* INSTRUCTIONS FOR THE TASK: Once you have located the line containing "- The split" in the material below, return it exactly along with each line after it through the line containing "- Start and".

[[ GIVEN ENTRIES open ]]

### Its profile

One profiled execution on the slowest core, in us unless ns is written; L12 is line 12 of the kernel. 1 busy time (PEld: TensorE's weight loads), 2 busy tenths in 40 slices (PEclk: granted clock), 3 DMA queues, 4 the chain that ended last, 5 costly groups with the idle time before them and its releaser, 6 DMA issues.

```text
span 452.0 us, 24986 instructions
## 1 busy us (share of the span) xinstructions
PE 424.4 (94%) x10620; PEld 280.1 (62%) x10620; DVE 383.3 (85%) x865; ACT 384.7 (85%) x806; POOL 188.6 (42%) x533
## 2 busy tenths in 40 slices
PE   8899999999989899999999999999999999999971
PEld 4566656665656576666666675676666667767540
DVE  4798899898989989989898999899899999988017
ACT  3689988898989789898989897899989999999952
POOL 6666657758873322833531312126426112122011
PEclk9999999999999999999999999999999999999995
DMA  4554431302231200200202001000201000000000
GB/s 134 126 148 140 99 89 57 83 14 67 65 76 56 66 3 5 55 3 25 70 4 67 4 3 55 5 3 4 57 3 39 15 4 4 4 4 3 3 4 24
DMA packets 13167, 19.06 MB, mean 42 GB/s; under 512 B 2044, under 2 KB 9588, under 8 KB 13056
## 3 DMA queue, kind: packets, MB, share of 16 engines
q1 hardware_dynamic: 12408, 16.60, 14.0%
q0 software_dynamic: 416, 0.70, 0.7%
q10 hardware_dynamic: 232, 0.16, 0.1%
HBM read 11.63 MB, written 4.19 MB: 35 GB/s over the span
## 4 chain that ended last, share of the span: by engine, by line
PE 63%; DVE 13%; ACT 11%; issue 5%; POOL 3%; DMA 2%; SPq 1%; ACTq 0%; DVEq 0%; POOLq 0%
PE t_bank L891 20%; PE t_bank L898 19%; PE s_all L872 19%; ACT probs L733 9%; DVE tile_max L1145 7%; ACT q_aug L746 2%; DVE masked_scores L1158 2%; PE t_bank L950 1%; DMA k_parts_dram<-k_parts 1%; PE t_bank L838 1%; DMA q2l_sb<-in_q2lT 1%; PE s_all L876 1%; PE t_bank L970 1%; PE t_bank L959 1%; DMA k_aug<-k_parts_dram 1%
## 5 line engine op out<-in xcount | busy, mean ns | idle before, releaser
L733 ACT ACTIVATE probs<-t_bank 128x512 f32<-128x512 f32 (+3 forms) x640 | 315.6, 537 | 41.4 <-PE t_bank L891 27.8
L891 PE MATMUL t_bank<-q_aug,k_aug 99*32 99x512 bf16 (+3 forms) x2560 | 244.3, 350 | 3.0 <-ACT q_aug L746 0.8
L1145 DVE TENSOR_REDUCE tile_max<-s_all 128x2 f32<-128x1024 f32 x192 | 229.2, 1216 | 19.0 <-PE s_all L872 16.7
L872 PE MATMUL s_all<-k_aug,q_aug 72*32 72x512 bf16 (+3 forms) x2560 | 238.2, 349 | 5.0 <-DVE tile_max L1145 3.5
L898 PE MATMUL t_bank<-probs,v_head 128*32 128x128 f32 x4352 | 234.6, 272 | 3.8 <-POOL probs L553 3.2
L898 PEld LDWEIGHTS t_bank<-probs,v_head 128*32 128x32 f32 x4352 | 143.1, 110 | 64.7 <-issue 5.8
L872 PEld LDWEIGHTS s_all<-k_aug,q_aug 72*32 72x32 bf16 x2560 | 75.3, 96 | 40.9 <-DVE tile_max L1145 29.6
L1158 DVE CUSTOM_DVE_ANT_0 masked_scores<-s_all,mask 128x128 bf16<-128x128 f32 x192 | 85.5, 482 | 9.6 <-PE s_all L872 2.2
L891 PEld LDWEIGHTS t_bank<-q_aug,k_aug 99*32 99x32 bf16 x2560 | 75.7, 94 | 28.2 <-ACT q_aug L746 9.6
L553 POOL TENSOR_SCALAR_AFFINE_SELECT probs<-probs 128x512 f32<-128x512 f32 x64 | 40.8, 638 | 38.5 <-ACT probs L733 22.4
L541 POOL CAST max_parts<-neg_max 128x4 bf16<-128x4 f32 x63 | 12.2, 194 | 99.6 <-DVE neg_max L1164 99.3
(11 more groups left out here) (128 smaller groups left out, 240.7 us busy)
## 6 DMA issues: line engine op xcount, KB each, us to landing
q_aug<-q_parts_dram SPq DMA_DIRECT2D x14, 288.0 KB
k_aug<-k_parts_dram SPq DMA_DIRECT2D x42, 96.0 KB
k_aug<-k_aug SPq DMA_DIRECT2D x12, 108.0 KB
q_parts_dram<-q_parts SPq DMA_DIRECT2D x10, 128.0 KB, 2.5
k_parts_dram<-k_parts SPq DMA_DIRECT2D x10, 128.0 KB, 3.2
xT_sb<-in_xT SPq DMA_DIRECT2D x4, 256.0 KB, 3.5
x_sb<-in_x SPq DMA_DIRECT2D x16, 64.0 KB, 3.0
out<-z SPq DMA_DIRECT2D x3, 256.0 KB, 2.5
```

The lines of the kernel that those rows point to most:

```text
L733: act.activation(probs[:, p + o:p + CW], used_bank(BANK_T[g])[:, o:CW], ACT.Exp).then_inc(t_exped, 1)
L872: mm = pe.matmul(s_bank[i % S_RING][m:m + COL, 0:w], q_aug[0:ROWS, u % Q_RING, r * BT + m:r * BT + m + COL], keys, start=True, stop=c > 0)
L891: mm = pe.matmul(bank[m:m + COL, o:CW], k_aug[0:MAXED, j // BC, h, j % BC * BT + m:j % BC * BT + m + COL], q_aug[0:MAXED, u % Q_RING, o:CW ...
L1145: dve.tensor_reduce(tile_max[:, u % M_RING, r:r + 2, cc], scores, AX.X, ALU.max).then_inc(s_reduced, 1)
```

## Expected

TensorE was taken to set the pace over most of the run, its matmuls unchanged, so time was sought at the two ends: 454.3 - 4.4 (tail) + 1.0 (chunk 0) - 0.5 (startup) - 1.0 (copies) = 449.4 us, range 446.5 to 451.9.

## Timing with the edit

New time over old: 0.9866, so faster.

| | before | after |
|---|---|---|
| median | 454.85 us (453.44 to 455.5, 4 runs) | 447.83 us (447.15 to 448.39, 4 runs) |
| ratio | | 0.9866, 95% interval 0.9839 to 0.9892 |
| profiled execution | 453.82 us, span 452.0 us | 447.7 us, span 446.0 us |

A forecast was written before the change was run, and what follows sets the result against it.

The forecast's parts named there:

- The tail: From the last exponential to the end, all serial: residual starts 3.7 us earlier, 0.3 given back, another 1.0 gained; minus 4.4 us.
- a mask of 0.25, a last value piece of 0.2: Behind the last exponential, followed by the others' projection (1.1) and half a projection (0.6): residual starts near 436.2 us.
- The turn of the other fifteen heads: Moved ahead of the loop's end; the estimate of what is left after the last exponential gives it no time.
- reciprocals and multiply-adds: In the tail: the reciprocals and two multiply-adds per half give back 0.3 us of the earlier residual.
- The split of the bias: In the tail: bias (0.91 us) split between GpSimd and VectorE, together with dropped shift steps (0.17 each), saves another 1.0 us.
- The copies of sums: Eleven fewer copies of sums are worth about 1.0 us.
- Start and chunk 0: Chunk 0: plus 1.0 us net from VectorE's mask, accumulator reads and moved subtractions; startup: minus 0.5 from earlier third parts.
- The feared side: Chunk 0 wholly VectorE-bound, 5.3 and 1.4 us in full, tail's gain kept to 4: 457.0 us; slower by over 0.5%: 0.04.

[[ GIVEN ENTRIES closed ]]

* TASK OUTPUT:
- The split of the bias: In the tail: bias (0.91 us) split between GpSimd and VectorE, together with dropped shift steps (0.17 each), saves another 1.0 us.
- The copies of sums: Eleven fewer copies of sums are worth about 1.0 us.
- Start and chunk 0: Chunk 0: plus 1.0 us net from VectorE's mask, accumulator reads and moved subtractions; startup: minus 0.5 from earlier third parts.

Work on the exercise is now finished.